Текст книги "Империя желания (ЛП)"
Автор книги: Рина Кент
сообщить о нарушении
Текущая страница: 20 (всего у книги 21 страниц)
Глава 37
Кингсли
– Я беременна, пап.
Я поперхнулся водой, которую пил, брызги разлетаются по столу.
Есть только несколько вещей, которые могут заставить отца потерять терпение. И эта одна из них, когда моя маленькая дочка, мой маленький ангелочок, сообщила мне эту новость, я чуть не вернулся в кому.
Мы ужинаем, и она просто выпалила это, как будто говорила о том, сколько ванильного мороженого ей нужно на неделю. Нет, хуже. Она совершенно серьезна, когда говорит о ванильном мороженом. Теперь она просто апатична, почти кротка.
Моя маленькая Гвен ушла, и осталась только ее тень. Она плохо ела и спала, и постоянно находится в этом оцепенении, внутрь которого я не мог проникнуть.

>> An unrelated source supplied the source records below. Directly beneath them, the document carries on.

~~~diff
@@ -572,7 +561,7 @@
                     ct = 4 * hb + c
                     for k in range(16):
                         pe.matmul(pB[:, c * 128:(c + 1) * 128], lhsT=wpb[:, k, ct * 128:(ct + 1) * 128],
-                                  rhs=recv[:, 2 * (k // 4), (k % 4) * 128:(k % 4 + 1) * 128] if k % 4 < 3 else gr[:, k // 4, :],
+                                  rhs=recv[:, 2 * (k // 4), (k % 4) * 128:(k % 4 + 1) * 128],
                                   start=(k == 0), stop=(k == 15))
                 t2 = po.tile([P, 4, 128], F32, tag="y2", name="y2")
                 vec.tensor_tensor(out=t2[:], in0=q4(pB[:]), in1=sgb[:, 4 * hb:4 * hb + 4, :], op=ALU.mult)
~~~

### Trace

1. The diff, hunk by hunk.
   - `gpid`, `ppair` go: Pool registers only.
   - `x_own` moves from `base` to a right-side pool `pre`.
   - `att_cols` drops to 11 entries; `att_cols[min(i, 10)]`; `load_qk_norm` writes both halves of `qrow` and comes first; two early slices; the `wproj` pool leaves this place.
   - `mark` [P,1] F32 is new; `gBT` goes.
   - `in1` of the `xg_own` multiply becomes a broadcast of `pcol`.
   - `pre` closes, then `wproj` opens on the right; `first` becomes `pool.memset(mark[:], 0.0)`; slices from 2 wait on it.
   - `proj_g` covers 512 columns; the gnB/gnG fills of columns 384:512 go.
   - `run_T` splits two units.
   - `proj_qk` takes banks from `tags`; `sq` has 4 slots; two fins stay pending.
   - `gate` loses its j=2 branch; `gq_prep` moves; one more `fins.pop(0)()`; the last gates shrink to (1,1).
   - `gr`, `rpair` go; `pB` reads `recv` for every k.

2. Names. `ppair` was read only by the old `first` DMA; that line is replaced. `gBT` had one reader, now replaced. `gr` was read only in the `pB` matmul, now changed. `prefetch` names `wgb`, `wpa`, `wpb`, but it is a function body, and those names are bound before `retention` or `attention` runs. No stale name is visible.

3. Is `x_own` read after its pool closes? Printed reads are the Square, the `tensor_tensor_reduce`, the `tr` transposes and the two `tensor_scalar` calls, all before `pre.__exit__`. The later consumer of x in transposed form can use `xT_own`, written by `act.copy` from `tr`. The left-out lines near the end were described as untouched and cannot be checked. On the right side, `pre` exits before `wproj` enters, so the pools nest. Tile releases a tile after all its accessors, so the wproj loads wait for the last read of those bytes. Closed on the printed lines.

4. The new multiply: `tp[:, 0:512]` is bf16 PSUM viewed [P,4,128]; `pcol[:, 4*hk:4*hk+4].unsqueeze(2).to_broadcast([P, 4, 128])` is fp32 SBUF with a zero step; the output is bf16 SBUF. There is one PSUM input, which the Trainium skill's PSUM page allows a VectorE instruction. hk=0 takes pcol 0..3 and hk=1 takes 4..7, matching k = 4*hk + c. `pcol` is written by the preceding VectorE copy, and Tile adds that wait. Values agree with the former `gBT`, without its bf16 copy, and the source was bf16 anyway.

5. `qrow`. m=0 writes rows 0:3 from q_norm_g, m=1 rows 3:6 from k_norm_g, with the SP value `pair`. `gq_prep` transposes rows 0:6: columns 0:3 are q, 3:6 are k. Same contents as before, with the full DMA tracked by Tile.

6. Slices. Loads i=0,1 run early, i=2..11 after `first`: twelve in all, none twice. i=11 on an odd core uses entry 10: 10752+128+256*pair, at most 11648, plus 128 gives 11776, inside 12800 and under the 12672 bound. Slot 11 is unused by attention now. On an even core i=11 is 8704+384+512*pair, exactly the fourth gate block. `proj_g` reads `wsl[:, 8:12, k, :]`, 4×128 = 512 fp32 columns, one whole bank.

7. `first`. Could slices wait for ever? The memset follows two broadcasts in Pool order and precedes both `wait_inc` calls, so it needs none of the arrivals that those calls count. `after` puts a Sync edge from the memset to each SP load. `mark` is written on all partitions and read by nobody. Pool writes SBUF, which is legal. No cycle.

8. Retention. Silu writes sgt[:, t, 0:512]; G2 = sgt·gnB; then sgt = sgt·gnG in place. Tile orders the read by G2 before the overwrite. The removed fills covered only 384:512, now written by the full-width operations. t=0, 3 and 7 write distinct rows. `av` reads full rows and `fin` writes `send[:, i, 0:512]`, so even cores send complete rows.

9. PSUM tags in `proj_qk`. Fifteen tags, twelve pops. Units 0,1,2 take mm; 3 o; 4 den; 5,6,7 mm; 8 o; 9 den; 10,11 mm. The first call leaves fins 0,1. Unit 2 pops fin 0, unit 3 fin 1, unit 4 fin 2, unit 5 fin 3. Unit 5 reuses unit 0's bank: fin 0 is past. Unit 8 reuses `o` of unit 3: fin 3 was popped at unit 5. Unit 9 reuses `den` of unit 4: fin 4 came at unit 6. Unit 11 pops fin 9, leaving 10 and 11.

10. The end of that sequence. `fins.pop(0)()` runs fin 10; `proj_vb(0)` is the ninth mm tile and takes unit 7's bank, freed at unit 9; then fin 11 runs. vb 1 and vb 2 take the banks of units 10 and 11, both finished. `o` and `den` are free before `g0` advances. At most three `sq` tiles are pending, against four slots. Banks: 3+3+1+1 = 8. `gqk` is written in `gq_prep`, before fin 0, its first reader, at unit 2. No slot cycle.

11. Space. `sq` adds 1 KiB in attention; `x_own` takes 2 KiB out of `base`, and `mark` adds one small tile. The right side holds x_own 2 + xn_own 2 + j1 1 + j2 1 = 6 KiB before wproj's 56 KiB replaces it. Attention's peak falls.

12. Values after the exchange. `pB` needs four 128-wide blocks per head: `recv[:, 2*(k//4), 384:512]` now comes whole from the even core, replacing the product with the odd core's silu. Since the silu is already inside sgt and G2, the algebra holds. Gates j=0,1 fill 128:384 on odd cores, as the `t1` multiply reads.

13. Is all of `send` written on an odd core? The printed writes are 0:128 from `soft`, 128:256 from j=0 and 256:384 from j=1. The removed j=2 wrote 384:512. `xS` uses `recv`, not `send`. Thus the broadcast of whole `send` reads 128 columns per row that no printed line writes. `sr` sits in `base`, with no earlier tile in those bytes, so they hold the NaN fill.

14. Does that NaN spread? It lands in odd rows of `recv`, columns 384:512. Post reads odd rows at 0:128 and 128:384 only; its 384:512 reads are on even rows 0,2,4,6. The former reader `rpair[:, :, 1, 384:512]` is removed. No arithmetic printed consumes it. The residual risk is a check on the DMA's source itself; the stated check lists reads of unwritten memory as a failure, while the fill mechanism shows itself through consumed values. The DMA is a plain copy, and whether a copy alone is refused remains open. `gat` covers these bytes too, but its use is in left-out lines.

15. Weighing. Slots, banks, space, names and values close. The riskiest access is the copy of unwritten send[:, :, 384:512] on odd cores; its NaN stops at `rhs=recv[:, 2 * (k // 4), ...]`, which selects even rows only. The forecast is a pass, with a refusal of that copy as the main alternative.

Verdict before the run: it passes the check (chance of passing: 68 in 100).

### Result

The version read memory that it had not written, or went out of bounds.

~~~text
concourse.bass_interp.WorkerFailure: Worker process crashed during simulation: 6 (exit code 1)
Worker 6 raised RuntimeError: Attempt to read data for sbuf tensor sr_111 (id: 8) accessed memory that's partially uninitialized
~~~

И это не из-за отсутствия попыток.
Я готовил ее любимый зеленый чай с ванилью, но у нее слезятся глаза, когда она его видит. Она почти не трогает ваниль.
Целую неделю она даже мороженого не ела. Тогда я понял, что что-то действительно не так. Можно заставить наркомана десятилетиями бросить курить, но невозможно отделить Гвен от ее ванильной одержимости.
После того, как кашель утих, я прочищаю горло.
– Ты что?
– Беременна. У меня внутри ребенок. Ты станешь дедушкой.
Ого. Ладно.
Когда они сказали, что я лучше всех умею работать под давлением, они ни хрена не упомянули об этом.
Они не включали небольшой лакомый кусочек, в котором говорится, что моя дочь будет чертовски беременна. В двадцать. Клянусь жизнью моего бывшего друга.
Я стучу посудой по столу.
– Вот и все. Я убью этого гребанного ублюдка.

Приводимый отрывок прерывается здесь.